- [Directions]
Look for the string "slot" in the data below, and copy each line that holds it.

- [Records contained in a dataset]

Segment Open

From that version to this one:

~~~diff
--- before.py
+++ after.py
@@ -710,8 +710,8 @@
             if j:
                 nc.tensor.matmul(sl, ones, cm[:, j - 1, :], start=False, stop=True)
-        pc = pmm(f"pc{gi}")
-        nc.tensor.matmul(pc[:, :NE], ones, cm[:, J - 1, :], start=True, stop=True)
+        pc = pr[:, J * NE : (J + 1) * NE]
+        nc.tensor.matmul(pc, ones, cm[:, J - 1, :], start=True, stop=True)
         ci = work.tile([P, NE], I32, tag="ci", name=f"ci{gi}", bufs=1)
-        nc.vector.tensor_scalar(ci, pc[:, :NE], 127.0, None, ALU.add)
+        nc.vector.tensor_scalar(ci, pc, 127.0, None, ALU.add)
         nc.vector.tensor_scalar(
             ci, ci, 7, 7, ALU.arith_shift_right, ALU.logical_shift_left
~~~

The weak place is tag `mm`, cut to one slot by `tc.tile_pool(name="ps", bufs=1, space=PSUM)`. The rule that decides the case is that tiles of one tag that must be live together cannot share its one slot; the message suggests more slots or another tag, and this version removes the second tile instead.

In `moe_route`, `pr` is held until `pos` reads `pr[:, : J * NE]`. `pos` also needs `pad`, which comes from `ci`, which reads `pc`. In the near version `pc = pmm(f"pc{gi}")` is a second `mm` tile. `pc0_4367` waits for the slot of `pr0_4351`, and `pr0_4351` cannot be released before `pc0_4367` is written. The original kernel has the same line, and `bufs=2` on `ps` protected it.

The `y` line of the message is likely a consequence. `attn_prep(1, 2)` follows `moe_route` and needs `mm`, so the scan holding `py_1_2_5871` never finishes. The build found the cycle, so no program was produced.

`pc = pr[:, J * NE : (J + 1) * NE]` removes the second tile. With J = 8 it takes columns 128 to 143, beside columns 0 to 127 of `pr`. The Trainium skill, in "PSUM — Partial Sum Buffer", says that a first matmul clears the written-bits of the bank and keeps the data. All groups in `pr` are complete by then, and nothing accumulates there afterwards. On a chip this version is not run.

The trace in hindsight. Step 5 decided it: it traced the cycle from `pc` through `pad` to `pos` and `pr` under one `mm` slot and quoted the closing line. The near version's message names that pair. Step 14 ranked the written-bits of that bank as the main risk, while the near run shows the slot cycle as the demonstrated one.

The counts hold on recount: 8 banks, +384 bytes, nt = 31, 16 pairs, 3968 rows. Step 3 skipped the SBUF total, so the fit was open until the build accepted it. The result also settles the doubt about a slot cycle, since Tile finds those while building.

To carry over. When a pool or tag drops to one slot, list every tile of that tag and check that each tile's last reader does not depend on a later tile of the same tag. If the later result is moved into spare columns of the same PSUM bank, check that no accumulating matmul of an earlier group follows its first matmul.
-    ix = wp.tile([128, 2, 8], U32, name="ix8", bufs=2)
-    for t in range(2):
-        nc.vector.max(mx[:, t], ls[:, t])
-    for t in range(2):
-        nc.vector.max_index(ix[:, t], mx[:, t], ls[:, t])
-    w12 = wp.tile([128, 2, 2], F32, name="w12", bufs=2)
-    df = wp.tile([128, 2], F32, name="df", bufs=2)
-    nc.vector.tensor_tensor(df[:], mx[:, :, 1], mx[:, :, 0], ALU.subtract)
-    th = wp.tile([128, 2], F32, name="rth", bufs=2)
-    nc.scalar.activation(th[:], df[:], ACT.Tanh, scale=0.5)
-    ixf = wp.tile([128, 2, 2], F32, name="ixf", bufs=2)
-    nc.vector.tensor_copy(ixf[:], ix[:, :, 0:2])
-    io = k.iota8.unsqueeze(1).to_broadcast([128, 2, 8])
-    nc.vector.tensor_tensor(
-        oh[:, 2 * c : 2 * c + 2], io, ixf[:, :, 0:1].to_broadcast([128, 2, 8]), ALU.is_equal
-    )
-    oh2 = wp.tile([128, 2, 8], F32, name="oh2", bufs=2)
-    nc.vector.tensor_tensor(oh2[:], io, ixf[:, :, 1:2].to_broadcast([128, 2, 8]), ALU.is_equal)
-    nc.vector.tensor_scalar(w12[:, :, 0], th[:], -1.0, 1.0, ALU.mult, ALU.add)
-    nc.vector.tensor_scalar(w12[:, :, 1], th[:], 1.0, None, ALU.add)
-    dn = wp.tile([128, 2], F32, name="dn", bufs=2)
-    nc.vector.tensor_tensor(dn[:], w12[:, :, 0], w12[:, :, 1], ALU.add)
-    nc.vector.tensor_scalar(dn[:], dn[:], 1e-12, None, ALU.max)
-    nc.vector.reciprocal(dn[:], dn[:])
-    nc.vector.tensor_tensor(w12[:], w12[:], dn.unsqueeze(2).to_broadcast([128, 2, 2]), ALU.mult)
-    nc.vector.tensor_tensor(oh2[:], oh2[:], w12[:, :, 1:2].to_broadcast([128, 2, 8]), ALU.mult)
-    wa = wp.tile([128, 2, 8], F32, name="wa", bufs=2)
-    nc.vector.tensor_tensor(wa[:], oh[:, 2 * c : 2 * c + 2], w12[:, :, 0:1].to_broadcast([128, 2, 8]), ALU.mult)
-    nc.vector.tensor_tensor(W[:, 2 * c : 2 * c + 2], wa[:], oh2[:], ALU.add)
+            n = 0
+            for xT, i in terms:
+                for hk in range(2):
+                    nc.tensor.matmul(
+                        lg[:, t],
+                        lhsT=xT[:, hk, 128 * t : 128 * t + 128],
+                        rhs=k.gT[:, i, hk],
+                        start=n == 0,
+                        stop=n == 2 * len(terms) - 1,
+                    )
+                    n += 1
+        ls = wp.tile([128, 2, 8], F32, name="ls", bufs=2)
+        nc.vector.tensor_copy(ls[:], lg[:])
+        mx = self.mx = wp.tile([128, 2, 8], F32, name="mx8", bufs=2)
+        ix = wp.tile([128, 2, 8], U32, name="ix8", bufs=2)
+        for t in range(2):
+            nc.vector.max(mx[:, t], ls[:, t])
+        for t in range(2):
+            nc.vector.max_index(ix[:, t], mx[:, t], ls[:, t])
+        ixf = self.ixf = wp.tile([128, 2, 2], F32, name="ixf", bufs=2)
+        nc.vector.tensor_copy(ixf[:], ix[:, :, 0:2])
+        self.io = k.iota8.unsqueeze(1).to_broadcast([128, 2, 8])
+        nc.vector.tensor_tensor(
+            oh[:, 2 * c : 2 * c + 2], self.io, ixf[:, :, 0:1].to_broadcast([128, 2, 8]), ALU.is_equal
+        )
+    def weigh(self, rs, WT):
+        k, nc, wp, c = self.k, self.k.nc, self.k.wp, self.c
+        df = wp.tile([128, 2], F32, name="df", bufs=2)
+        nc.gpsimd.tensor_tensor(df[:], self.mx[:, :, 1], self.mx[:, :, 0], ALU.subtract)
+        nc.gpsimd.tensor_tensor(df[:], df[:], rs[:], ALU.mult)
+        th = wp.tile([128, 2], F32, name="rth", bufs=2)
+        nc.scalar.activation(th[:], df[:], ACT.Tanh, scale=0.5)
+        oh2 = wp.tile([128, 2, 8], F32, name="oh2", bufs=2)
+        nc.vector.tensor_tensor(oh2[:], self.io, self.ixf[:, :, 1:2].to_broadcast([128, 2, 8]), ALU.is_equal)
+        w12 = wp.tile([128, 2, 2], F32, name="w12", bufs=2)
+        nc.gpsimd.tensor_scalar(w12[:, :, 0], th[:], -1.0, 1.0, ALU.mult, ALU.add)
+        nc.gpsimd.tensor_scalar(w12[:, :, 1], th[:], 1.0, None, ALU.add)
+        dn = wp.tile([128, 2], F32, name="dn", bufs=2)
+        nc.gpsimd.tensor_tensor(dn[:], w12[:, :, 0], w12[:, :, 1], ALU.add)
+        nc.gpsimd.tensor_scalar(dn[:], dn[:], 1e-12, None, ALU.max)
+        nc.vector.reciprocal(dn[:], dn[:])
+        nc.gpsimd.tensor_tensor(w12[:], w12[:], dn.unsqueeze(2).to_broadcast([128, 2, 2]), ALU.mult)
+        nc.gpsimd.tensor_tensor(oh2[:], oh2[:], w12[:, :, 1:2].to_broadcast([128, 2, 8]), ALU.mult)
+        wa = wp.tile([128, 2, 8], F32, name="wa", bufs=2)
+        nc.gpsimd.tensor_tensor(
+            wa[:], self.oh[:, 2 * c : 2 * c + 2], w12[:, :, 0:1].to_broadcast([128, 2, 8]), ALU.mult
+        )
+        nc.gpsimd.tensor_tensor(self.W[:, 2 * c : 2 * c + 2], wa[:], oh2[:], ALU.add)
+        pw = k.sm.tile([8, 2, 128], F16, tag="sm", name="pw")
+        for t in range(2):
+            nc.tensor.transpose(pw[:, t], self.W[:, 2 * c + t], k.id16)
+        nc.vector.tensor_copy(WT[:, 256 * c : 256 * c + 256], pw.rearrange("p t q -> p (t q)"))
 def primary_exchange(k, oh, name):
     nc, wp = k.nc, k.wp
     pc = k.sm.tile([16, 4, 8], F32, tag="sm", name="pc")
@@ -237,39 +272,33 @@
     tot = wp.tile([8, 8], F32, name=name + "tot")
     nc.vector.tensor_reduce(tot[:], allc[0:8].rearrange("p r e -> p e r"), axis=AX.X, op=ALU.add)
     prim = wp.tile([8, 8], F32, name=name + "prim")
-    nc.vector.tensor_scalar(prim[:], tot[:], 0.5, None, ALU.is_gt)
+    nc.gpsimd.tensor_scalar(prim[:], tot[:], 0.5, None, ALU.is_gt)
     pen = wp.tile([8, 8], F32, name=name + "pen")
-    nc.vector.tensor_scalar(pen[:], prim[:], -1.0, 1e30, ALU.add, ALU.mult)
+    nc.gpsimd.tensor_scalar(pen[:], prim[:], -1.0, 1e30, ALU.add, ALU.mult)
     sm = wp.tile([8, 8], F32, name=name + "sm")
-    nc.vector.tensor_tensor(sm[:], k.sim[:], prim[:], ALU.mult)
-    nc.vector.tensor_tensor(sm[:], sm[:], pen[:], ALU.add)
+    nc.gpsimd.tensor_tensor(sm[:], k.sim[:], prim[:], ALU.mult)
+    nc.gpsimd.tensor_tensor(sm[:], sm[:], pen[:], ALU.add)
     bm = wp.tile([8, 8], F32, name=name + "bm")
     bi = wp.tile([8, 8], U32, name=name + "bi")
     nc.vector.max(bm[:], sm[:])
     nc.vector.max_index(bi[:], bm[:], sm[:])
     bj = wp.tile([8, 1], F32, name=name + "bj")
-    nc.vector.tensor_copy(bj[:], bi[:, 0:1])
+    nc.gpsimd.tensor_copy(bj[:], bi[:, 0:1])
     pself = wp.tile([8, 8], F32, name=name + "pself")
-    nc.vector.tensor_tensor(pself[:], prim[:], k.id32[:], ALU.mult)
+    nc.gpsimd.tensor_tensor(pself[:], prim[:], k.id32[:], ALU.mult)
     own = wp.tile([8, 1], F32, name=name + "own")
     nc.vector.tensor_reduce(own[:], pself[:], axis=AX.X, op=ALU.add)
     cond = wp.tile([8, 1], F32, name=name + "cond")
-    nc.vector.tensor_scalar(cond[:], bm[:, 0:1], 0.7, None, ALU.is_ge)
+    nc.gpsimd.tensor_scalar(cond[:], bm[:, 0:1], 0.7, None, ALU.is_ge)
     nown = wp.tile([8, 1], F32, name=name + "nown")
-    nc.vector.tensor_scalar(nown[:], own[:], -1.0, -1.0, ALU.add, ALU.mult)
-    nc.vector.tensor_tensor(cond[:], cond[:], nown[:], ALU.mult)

Segment Closed

- [Result below]
The weak place is tag `mm`, cut to one slot by `tc.tile_pool(name="ps", bufs=1, space=PSUM)`. The rule that decides the case is that tiles of one tag that must be live together cannot share its one slot; the message suggests more slots or another tag, and this version removes the second tile instead.
In `moe_route`, `pr` is held until `pos` reads `pr[:, : J * NE]`. `pos` also needs `pad`, which comes from `ci`, which reads `pc`. In the near version `pc = pmm(f"pc{gi}")` is a second `mm` tile. `pc0_4367` waits for the slot of `pr0_4351`, and `pr0_4351` cannot be released before `pc0_4367` is written. The original kernel has the same line, and `bufs=2` on `ps` protected it.
The trace in hindsight. Step 5 decided it: it traced the cycle from `pc` through `pad` to `pos` and `pr` under one `mm` slot and quoted the closing line. The near version's message names that pair. Step 14 ranked the written-bits of that bank as the main risk, while the near run shows the slot cycle as the demonstrated one.
The counts hold on recount: 8 banks, +384 bytes, nt = 31, 16 pairs, 3968 rows. Step 3 skipped the SBUF total, so the fit was open until the build accepted it. The result also settles the doubt about a slot cycle, since Tile finds those while building.
To carry over. When a pool or tag drops to one slot, list every tile of that tag and check that each tile's last reader does not depend on a later tile of the same tag. If the later result is moved into spare columns of the same PSUM bank, check that no accumulating matmul of an earlier group follows its first matmul.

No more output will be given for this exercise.